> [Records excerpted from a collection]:
=====

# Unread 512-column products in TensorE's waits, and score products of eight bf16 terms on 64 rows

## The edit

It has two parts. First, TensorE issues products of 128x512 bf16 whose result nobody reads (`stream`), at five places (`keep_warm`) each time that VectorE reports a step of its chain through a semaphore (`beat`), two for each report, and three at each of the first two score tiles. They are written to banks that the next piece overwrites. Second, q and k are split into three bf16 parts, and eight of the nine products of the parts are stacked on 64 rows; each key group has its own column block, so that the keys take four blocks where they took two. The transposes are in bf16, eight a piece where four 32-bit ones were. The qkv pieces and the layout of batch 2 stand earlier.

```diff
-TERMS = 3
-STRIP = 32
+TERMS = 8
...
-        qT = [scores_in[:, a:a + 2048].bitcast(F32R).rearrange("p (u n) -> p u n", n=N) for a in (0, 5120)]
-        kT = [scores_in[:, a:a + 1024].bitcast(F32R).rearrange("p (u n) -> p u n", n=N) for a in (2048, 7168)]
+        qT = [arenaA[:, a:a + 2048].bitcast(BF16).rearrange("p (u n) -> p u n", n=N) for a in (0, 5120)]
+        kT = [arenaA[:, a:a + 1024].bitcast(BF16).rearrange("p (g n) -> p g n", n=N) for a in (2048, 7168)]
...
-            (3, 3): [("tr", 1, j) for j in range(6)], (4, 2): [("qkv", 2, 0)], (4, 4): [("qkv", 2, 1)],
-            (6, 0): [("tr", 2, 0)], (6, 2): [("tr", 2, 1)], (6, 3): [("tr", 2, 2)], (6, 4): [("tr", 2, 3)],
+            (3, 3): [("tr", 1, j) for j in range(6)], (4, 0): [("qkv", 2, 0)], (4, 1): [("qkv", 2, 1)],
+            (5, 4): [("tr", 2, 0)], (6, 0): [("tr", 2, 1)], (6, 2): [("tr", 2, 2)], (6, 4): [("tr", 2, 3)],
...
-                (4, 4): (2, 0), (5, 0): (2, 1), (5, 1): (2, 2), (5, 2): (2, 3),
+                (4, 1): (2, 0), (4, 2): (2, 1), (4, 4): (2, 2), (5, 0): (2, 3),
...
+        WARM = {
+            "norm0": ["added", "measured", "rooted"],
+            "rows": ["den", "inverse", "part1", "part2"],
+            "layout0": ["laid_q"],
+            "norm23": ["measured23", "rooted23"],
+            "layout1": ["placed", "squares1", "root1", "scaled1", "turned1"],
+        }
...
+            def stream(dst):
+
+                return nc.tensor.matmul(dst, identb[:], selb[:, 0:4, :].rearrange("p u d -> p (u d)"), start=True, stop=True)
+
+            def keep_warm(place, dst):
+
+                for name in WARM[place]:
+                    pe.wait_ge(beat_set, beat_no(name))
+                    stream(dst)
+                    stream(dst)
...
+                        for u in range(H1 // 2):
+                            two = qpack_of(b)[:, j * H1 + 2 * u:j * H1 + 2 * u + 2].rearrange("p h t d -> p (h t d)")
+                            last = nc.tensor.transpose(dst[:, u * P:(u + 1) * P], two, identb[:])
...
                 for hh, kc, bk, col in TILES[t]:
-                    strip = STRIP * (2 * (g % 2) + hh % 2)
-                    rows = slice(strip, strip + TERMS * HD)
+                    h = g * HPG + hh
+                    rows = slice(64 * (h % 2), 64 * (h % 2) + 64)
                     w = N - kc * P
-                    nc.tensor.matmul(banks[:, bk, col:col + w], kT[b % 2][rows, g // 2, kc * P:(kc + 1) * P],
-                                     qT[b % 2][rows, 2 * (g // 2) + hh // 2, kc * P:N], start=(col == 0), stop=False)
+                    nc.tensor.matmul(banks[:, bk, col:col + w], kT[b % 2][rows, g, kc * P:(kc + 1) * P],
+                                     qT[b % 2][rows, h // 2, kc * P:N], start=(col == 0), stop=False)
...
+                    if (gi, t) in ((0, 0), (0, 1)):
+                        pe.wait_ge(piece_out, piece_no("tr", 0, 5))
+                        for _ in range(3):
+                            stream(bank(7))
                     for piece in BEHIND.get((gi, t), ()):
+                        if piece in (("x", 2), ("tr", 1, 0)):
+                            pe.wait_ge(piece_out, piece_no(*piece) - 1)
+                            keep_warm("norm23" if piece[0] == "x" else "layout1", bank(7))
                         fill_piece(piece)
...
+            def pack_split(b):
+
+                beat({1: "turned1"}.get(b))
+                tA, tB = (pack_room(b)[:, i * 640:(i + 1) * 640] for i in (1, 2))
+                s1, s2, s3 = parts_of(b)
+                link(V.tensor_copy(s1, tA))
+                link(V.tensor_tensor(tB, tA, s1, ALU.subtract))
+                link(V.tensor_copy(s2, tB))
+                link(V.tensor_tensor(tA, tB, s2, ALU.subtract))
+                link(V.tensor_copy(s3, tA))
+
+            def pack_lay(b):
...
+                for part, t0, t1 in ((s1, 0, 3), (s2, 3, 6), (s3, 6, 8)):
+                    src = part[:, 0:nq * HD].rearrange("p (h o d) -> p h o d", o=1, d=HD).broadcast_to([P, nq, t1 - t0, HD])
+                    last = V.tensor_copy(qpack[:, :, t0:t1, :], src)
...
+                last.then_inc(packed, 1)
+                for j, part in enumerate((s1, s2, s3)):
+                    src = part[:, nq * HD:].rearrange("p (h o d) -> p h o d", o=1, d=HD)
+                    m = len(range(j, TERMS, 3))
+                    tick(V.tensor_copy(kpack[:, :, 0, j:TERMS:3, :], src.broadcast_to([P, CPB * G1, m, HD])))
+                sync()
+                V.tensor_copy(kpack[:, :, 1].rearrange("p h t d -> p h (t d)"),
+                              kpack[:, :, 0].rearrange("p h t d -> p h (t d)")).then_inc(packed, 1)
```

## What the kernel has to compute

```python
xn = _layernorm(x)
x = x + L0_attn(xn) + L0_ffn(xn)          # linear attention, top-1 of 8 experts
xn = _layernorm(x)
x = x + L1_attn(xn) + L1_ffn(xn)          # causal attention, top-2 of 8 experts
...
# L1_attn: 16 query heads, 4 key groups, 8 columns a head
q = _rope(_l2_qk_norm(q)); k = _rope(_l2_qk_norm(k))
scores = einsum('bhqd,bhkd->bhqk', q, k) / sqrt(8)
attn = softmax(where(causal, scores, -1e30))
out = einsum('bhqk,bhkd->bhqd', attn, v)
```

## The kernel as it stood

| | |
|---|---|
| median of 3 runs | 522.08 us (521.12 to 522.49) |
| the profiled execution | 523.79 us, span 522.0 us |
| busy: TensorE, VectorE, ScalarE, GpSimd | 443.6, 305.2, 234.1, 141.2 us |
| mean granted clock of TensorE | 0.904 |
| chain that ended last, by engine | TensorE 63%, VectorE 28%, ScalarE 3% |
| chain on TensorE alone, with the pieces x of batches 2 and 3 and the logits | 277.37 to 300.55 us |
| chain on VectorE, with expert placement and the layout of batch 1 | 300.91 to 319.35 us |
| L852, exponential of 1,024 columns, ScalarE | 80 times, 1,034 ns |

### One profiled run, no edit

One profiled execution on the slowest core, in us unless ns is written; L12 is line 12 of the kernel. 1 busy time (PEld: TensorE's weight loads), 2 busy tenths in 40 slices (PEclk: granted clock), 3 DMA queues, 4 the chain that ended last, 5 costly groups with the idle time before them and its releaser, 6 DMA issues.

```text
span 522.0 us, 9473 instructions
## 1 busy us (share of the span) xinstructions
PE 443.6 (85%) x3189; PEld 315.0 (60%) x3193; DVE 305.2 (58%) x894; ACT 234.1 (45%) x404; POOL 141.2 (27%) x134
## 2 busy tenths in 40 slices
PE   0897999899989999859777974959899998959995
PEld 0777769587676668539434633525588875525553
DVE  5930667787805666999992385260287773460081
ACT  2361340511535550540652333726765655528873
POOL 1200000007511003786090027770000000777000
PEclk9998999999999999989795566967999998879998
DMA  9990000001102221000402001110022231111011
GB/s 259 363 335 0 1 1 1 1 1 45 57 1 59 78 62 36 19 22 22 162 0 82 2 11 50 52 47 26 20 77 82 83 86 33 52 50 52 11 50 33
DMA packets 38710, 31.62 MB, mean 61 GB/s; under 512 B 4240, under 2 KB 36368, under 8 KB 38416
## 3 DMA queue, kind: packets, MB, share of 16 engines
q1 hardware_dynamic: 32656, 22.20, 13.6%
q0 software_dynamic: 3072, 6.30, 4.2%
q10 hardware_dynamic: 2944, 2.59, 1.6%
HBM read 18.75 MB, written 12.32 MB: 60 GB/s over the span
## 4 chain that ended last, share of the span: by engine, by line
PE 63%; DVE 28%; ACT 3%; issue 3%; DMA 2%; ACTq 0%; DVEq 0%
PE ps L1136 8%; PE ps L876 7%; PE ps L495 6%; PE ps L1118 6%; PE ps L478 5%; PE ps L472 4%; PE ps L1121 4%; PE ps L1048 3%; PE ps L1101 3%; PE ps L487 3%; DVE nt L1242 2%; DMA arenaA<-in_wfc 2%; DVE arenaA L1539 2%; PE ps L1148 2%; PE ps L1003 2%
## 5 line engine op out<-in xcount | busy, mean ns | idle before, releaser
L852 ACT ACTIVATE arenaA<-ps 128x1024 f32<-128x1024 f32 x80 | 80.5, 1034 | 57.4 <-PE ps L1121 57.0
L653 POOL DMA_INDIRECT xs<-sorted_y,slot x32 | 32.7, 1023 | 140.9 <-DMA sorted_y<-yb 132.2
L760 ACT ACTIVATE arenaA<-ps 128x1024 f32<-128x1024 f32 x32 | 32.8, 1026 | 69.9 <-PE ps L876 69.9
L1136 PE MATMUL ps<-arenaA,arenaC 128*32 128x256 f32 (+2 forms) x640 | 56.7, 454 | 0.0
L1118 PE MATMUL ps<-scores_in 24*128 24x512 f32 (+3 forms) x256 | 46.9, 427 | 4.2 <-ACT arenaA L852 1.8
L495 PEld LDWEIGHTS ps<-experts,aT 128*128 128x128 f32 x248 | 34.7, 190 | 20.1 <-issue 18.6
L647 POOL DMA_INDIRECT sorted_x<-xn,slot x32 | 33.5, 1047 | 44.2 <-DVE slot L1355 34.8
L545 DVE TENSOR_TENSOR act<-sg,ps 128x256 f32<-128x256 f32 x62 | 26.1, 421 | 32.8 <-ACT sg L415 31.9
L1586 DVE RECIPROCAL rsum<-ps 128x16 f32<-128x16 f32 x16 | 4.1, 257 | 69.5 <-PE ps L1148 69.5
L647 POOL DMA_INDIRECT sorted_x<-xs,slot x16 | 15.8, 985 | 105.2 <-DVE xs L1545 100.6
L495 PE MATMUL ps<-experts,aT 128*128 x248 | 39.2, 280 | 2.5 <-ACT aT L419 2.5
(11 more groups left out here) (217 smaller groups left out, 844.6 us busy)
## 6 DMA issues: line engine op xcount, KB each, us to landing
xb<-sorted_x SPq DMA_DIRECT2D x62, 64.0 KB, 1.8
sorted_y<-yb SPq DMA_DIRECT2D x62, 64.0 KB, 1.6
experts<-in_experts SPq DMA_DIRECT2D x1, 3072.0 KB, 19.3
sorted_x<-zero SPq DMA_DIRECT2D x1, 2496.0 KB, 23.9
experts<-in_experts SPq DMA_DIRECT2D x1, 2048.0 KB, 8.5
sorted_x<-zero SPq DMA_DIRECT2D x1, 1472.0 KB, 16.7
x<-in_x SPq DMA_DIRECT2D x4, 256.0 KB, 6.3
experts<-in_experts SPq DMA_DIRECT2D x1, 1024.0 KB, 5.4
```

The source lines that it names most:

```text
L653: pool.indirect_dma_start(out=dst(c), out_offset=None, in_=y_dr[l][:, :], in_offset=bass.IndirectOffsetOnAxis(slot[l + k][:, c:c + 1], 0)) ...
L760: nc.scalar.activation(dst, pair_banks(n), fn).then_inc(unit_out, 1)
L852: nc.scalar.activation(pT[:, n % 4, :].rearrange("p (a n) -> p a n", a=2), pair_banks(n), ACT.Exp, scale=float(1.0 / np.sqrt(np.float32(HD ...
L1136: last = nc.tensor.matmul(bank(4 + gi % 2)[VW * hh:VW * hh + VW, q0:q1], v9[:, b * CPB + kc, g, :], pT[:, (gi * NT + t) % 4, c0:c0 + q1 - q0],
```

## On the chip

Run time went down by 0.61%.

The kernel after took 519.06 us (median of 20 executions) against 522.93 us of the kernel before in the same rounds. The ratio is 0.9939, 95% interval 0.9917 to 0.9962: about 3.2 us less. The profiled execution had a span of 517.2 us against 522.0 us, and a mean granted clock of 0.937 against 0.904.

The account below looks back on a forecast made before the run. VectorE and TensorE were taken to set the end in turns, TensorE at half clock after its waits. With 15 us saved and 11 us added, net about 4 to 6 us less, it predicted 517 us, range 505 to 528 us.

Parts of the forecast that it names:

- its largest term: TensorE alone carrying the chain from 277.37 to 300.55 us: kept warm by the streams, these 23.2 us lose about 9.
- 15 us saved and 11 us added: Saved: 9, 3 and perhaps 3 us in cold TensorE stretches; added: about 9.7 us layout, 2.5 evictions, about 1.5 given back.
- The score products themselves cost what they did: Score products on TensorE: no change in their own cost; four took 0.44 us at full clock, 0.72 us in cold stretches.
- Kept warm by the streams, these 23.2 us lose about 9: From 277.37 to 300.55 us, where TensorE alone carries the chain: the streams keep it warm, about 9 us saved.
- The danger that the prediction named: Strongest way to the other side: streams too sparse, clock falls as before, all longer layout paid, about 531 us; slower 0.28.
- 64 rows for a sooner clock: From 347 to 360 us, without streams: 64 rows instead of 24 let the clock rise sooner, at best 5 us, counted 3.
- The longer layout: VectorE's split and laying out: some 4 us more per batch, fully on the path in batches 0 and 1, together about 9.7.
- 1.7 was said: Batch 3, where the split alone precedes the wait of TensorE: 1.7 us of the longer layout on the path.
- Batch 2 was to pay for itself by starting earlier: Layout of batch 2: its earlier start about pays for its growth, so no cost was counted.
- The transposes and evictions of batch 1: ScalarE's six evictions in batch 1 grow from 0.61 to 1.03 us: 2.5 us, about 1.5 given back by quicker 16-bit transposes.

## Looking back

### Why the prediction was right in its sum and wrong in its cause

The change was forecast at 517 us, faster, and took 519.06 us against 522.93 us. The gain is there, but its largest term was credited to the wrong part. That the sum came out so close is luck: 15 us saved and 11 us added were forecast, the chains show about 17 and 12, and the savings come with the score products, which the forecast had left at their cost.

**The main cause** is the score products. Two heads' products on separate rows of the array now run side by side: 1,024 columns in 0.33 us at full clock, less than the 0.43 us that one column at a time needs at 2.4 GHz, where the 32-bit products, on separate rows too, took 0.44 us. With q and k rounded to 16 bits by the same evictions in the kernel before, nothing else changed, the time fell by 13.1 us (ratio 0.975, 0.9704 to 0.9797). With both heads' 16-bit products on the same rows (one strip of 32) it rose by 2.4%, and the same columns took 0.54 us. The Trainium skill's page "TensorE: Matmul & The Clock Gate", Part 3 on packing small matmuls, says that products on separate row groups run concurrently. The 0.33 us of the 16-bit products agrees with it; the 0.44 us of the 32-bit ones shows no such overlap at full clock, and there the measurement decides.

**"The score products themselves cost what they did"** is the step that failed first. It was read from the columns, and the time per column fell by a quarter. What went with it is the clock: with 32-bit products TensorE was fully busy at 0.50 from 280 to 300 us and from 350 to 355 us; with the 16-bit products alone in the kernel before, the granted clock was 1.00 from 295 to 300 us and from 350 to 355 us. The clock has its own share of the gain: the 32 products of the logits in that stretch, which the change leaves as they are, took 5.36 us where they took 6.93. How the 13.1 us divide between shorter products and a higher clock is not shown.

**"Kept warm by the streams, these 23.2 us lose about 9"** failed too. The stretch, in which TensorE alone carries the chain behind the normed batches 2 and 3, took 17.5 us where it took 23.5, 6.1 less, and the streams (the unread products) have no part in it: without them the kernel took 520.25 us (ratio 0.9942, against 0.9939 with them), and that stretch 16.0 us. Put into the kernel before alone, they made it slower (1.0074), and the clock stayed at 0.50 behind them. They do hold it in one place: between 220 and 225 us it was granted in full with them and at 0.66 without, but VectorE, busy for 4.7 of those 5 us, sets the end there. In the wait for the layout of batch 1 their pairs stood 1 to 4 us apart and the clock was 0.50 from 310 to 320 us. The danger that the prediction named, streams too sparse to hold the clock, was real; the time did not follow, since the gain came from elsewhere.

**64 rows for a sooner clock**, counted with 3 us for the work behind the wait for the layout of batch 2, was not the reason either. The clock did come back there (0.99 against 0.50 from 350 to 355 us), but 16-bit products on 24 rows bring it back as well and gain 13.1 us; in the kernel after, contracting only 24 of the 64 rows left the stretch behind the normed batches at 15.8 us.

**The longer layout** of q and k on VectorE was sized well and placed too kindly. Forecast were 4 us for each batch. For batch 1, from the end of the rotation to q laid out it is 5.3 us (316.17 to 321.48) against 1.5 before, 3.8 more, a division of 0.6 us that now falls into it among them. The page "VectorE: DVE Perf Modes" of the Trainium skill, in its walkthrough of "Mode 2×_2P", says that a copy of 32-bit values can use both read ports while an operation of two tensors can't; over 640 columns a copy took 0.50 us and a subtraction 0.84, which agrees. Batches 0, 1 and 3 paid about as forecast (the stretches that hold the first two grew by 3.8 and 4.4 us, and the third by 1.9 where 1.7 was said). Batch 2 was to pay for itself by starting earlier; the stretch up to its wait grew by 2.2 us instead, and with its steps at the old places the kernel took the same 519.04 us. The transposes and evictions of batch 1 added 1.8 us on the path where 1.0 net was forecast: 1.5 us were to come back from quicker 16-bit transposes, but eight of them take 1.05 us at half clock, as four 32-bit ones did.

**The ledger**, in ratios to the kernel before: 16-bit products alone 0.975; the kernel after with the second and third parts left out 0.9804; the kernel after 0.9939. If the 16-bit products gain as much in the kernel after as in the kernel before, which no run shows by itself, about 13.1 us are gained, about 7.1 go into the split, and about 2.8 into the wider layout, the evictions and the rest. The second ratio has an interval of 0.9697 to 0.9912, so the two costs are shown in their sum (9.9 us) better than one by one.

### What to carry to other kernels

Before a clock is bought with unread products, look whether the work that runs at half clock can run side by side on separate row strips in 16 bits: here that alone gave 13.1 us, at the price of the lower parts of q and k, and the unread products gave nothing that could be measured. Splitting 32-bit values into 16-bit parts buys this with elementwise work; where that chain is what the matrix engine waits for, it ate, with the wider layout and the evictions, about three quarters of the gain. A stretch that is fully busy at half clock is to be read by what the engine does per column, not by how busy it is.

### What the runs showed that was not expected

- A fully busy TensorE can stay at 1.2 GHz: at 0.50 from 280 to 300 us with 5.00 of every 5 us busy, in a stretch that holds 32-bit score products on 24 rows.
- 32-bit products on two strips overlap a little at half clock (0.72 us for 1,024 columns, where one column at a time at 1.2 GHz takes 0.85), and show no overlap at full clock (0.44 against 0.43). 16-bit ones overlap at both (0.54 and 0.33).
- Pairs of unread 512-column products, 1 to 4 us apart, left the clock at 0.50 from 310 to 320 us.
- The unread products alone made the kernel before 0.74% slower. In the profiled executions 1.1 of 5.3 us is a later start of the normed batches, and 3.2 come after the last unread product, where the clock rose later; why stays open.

=====

> [Work required]: When the word "came" occurs in a line above, list that line.

> [Solution to the exercise]:
The change was forecast at 517 us, faster, and took 519.06 us against 522.93 us. The gain is there, but its largest term was credited to the wrong part. That the sum came out so close is luck: 15 us saved and 11 us added were forecast, the chains show about 17 and 12, and the savings come with the score products, which the forecast had left at their cost.
**"Kept warm by the streams, these 23.2 us lose about 9"** failed too. The stretch, in which TensorE alone carries the chain behind the normed batches 2 and 3, took 17.5 us where it took 23.5, 6.1 less, and the streams (the unread products) have no part in it: without them the kernel took 520.25 us (ratio 0.9942, against 0.9939 with them), and that stretch 16.0 us. Put into the kernel before alone, they made it slower (1.0074), and the clock stayed at 0.50 behind them. They do hold it in one place: between 220 and 225 us it was granted in full with them and at 0.66 without, but VectorE, busy for 4.7 of those 5 us, sets the end there. In the wait for the layout of batch 1 their pairs stood 1 to 4 us apart and the clock was 0.50 from 310 to 320 us. The danger that the prediction named, streams too sparse to hold the clock, was real; the time did not follow, since the gain came from elsewhere.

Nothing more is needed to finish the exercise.